• Work task:
Your answer should be the lines below from the one holding "L0_mix_bn_gamma: float32 [768]" through the one holding "L0_ffn_w1: float32 [256, 1024]", copied exactly and with nothing else.

[[ Input open ]]

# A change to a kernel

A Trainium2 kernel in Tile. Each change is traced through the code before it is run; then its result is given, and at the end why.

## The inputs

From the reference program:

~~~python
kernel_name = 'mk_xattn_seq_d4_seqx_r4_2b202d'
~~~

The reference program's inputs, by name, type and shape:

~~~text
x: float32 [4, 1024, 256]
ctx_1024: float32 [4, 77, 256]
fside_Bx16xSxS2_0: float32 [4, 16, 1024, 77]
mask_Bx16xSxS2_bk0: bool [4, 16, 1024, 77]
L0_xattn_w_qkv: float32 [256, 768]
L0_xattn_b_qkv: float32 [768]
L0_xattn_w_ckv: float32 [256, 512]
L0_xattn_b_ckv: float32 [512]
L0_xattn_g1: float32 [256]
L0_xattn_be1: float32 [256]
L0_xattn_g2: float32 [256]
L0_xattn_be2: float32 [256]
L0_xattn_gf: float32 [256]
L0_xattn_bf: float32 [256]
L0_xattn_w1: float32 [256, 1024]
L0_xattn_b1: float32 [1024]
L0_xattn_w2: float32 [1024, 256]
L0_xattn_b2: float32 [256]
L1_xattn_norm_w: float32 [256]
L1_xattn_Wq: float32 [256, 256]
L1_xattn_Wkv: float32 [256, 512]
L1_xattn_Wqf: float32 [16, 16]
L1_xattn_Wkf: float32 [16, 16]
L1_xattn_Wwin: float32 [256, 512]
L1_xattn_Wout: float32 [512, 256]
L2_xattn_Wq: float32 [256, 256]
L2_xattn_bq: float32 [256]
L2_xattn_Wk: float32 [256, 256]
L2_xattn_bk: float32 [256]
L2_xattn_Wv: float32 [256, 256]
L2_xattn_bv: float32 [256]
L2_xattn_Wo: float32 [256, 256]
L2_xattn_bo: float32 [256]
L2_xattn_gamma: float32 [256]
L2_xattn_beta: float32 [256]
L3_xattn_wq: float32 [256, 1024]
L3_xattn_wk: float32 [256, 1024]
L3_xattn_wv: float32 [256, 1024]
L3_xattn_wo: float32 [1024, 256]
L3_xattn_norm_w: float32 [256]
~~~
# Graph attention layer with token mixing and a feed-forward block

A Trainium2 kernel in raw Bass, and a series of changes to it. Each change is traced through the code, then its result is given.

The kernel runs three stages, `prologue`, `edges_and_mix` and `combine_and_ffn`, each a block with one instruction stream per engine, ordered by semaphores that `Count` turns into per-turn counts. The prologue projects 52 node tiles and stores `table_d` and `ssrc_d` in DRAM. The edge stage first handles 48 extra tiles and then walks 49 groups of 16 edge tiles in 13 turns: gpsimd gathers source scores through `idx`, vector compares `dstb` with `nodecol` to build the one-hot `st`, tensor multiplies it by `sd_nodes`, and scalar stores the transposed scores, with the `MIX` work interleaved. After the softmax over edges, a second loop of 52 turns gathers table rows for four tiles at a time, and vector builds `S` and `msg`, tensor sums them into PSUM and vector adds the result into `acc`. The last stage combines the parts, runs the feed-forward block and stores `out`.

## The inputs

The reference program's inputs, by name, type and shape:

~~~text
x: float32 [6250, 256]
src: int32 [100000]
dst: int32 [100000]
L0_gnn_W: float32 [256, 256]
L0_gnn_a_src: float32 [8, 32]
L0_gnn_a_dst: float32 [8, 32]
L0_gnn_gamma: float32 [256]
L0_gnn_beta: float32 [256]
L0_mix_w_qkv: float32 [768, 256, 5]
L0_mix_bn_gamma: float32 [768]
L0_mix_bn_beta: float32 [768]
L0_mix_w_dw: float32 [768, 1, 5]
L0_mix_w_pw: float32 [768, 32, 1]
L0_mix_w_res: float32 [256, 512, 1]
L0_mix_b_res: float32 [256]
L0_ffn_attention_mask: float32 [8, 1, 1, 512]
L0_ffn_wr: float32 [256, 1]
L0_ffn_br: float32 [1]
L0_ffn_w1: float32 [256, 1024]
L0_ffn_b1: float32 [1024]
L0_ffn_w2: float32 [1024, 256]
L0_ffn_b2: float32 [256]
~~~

[[ Input closed ]]

• Result:
L0_mix_bn_gamma: float32 [768]
L0_mix_bn_beta: float32 [768]
L0_mix_w_dw: float32 [768, 1, 5]
L0_mix_w_pw: float32 [768, 32, 1]
L0_mix_w_res: float32 [256, 512, 1]
L0_mix_b_res: float32 [256]
L0_ffn_attention_mask: float32 [8, 1, 1, 512]
L0_ffn_wr: float32 [256, 1]
L0_ffn_br: float32 [1]
L0_ffn_w1: float32 [256, 1024]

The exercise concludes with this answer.